From the August 1898 issue of The Christian Science Journal


To him that overcometh will I grant to sit with me in my throne, even as I also overcame, and am set down with my Father in His throne.—Revelation. 3:21.

The human mind fully recognizes that anything worth possessing must of necessity be gained through sacrifice. And it has become a proverb, that that which costs little is valued as little. Our subject is overcoming, or denying as we express it in Christian Science, and we use the word in the sense of subduing, or vanquishing. The inevitable necessity for overcoming is indelibly stamped in the web and woof of mortal existence. Did you ever think of the little child, when its habits of observation are awakening and its faculty of associating its ideas in orderly sequence as cause and effect, are beginning to unfold? He does not know right from wrong. Everything becomes an education. Thus with us, as with the little child, the conflict with the world and its beliefs begins, and must be overcome, and with a fixed, definite purpose to fathom the heights and depths of all the resources within the scope of human knowledge, the days stretch into years. The scholar says, "At last I have conquered. I am accounted master of natural science." The poor boy who sets out to conquer poverty, says, after years of combating, competition, and following the monopolies, "I have overcome poverty, and through the path of strict economy, I am at last a millionaire." The patient, persistent boy at last wins renown as a statesman. Ask the scholar, the millionaire, the statesman, if their laurels were easily gained, and they will tell you of years of undivided effort, of patience and perseverance in the midst of defeat, never losing sight of the one crowning ideal, whether scholarship, riches, or statesmanship. No man or woman can rise in the scale of development from any plane of thought, who has no plans, no fixed purpose, but simply drifts in the tide of mortal opinions.

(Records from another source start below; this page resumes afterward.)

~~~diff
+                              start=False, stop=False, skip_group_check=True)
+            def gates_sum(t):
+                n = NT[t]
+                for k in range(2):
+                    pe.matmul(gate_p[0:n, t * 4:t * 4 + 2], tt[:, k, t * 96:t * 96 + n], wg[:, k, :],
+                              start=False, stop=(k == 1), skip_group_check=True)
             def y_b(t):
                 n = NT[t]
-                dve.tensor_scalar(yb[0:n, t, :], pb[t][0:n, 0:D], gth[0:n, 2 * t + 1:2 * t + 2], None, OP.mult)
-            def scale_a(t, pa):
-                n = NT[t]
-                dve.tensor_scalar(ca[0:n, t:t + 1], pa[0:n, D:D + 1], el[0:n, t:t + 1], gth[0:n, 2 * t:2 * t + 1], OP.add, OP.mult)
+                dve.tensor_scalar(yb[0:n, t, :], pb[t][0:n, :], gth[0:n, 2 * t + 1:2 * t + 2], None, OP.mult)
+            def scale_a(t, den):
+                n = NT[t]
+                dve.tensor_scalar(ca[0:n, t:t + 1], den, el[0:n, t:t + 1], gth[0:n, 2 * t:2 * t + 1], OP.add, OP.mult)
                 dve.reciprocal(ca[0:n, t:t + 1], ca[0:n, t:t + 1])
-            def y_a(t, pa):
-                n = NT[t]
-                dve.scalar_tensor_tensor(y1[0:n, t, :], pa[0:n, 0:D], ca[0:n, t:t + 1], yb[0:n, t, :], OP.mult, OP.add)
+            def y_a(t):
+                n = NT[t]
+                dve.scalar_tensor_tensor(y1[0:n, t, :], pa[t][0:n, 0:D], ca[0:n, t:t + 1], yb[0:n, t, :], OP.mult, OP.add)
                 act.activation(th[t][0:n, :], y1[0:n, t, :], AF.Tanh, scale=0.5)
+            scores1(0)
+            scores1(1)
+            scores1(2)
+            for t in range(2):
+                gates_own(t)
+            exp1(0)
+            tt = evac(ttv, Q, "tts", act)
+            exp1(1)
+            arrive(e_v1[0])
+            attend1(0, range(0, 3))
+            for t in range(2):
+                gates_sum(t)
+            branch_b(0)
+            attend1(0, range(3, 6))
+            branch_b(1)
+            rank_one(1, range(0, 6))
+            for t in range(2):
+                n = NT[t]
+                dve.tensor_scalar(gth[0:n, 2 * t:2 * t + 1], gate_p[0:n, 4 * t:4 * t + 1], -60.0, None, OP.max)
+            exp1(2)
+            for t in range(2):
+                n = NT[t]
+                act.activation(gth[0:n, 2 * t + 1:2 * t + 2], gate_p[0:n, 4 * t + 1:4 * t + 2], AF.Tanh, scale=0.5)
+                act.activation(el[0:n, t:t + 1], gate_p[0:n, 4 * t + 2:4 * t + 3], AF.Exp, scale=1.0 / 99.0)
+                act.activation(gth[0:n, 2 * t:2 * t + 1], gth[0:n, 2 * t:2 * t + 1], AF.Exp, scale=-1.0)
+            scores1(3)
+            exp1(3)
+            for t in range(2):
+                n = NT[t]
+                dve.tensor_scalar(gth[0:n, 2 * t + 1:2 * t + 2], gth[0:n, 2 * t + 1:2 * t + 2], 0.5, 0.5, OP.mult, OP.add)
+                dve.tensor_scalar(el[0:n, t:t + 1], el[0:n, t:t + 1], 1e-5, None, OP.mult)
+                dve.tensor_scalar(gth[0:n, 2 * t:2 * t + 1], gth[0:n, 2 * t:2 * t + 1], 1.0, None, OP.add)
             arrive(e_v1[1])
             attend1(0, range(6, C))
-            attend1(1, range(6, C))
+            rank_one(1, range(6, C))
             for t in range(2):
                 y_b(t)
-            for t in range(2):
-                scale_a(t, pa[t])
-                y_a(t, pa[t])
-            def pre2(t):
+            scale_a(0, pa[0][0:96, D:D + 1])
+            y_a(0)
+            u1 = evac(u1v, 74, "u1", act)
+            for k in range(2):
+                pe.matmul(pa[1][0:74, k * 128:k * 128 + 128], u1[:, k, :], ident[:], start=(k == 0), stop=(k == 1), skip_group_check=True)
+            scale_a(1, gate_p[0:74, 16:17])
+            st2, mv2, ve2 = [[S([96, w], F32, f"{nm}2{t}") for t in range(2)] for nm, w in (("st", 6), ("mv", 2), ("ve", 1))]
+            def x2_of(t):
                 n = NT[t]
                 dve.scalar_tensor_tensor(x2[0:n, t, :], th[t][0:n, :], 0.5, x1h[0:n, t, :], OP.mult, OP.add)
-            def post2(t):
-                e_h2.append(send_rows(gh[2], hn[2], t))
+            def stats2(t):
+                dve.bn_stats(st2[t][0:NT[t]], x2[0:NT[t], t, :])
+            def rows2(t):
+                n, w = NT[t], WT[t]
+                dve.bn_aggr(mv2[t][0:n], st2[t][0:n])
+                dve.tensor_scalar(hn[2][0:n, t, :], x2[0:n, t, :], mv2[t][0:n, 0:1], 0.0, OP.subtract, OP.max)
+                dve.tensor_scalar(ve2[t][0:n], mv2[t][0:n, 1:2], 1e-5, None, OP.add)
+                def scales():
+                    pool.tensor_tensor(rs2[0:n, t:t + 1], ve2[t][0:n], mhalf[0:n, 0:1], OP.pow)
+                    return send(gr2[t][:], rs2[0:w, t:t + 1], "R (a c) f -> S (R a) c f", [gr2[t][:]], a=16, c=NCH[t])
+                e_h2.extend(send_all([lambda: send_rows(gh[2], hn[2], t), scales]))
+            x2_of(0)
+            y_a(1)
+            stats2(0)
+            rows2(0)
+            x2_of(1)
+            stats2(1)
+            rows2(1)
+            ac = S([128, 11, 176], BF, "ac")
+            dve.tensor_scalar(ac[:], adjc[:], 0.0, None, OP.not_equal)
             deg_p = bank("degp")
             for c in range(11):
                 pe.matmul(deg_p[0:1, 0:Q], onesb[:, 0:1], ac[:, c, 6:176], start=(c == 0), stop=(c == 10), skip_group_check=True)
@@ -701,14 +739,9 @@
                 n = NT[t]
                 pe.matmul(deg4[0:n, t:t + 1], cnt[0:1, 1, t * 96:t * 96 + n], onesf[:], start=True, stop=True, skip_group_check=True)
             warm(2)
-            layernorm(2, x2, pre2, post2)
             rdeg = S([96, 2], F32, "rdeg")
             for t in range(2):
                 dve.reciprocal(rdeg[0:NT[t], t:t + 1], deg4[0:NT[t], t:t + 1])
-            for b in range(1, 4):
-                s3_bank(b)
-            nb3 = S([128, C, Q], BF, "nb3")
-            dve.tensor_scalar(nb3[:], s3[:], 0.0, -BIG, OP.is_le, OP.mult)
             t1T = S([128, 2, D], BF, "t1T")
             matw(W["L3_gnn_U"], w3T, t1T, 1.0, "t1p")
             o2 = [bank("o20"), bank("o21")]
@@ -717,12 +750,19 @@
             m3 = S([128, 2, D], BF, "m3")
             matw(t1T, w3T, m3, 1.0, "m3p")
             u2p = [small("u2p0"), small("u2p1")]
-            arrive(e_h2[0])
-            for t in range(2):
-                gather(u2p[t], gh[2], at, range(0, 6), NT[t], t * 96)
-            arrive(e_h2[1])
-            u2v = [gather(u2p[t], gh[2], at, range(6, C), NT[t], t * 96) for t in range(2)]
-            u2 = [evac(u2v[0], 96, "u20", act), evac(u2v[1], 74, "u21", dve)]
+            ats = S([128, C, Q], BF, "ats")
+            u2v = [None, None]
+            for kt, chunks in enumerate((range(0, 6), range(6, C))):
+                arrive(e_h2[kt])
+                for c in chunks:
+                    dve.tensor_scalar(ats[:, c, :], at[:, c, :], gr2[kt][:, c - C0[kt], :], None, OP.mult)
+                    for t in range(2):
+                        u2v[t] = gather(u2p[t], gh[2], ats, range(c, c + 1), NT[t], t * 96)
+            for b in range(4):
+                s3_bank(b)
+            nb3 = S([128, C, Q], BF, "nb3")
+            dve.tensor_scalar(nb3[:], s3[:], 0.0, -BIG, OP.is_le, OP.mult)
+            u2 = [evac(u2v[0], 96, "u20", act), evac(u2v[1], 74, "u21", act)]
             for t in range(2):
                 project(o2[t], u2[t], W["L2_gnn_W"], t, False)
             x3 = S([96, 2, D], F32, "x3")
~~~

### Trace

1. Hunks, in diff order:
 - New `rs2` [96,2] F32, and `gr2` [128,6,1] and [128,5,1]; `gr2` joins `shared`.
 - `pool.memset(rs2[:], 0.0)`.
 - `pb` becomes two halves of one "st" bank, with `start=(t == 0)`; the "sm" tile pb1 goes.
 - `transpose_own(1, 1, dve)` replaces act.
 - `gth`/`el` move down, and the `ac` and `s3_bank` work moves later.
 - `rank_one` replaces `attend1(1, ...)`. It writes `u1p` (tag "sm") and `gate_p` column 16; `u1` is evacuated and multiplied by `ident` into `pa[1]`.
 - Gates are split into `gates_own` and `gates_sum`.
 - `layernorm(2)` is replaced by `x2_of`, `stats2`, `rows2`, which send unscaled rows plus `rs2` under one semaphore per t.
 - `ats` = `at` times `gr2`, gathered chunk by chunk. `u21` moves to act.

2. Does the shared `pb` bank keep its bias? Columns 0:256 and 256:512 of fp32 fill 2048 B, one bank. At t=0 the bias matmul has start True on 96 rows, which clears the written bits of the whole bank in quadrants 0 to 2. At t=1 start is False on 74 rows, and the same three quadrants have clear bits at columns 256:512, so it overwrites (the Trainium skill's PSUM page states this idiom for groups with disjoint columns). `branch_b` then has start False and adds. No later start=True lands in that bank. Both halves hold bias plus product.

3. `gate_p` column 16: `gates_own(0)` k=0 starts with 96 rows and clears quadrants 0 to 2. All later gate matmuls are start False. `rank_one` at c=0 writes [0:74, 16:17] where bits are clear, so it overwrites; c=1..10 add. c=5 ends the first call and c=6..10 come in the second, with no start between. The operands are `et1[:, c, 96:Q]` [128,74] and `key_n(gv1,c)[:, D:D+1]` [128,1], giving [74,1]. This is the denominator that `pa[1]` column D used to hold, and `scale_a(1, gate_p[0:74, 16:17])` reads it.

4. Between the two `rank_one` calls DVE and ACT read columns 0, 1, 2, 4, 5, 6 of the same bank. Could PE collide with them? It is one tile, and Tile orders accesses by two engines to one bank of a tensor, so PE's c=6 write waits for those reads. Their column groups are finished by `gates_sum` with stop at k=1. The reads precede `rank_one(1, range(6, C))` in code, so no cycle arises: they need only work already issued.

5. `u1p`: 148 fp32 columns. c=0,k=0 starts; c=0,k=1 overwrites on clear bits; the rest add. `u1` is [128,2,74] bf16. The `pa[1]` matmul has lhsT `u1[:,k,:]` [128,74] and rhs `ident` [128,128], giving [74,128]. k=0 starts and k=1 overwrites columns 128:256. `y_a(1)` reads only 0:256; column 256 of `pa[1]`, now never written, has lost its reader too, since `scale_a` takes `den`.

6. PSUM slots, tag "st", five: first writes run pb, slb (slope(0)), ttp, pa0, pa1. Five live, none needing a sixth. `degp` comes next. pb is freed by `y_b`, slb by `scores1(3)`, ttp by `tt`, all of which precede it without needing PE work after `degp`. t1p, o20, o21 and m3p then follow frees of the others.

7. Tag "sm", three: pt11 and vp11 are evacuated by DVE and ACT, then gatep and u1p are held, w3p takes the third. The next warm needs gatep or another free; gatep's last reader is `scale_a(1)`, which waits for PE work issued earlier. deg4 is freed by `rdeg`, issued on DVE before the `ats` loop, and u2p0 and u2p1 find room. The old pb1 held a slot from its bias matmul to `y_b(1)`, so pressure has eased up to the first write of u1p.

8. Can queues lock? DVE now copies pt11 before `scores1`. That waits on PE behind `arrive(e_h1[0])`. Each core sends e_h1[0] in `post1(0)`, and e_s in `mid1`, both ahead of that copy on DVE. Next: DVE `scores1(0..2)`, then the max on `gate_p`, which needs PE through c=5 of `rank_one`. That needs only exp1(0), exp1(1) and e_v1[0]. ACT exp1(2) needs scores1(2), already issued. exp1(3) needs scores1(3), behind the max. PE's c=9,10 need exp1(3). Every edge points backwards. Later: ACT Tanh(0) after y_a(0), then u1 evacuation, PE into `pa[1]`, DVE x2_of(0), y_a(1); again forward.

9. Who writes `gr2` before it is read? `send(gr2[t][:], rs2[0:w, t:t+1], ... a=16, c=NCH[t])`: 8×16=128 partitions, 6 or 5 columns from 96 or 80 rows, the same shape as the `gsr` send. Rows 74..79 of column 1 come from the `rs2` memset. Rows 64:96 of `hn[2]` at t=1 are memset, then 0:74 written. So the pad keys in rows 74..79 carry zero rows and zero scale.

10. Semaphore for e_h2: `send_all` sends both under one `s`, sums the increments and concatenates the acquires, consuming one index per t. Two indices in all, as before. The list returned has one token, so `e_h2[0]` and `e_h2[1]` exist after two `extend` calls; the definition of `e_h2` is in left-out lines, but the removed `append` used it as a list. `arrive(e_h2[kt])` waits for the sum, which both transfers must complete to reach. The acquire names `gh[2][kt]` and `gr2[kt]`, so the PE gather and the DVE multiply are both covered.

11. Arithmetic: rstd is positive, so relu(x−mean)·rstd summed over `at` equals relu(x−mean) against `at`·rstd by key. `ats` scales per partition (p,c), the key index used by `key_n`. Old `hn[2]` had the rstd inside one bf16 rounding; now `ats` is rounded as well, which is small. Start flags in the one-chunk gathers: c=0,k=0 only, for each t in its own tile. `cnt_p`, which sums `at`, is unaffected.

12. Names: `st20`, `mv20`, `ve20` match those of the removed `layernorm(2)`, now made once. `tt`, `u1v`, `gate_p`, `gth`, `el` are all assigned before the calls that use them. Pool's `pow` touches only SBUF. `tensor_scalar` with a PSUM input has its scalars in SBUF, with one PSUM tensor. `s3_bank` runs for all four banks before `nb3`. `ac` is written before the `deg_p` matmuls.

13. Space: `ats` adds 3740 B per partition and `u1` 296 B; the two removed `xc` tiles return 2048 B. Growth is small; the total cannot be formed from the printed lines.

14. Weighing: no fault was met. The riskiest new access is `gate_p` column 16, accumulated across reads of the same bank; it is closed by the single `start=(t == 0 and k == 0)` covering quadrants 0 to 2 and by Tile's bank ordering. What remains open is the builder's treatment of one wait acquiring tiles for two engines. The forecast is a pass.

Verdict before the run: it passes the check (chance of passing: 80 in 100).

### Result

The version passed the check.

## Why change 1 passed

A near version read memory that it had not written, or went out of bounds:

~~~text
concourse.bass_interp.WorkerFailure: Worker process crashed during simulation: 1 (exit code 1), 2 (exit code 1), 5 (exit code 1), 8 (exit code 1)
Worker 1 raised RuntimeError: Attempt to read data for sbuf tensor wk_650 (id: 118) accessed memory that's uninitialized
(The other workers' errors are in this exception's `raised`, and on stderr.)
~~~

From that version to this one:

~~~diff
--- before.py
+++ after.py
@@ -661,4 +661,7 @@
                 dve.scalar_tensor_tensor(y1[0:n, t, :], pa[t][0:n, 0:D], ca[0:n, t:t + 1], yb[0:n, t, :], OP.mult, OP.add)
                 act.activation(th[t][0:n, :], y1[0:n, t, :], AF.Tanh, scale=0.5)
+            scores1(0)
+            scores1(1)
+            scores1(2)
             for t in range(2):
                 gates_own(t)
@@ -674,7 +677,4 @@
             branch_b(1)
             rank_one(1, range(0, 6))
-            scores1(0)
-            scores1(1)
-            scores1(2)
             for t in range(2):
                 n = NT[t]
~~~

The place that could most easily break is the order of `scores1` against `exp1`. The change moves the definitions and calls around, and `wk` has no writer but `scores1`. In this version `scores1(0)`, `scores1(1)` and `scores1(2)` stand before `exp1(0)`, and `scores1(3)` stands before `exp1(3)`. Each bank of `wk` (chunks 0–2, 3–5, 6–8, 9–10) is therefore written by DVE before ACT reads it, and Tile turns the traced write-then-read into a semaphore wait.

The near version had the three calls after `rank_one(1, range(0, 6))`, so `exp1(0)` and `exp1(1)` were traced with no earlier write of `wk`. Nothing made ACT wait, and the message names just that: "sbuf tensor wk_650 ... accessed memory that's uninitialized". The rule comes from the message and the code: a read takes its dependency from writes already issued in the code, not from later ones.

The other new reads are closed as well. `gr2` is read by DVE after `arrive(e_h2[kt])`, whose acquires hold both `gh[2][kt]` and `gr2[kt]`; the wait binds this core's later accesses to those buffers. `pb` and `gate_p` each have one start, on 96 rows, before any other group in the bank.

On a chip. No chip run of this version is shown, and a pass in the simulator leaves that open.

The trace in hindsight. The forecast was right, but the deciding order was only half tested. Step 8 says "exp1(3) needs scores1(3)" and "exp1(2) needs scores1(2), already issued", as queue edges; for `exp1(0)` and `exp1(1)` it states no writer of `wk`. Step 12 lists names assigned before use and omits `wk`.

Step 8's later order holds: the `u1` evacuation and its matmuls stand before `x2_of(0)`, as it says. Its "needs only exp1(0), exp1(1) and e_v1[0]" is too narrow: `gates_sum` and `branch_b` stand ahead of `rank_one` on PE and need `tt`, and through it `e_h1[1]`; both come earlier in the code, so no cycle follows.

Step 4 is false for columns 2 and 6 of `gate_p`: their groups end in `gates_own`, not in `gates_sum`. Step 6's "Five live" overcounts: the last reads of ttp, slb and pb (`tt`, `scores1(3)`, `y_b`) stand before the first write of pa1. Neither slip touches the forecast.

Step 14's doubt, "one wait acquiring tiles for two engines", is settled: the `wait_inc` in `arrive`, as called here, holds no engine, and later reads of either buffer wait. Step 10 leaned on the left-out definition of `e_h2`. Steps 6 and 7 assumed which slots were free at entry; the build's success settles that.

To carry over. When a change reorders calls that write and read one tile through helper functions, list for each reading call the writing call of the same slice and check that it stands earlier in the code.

The lesson of overcoming, rising superior to the obstacles that prevent the consummation of these ideas and purposes, is the basis of all the activities called commerce, art, invention: and our civilization and faith are the motive power for the achievement of these results. From things visible, we learn of the invisible, and so we perceive the meaning and demands of that which our subject would teach.

What is the primal thought in the human mind in overcoming? Is it not for self? And the human will-power, which is always selfish, takes to itself all credit. The promise of our text is utterly devoid of meaning to one who looks from this basis of action. Whatever may seem to be gained from conflict with the world, using the worldly weapon of self-will, is fleeting and unstable, and will surely come to naught.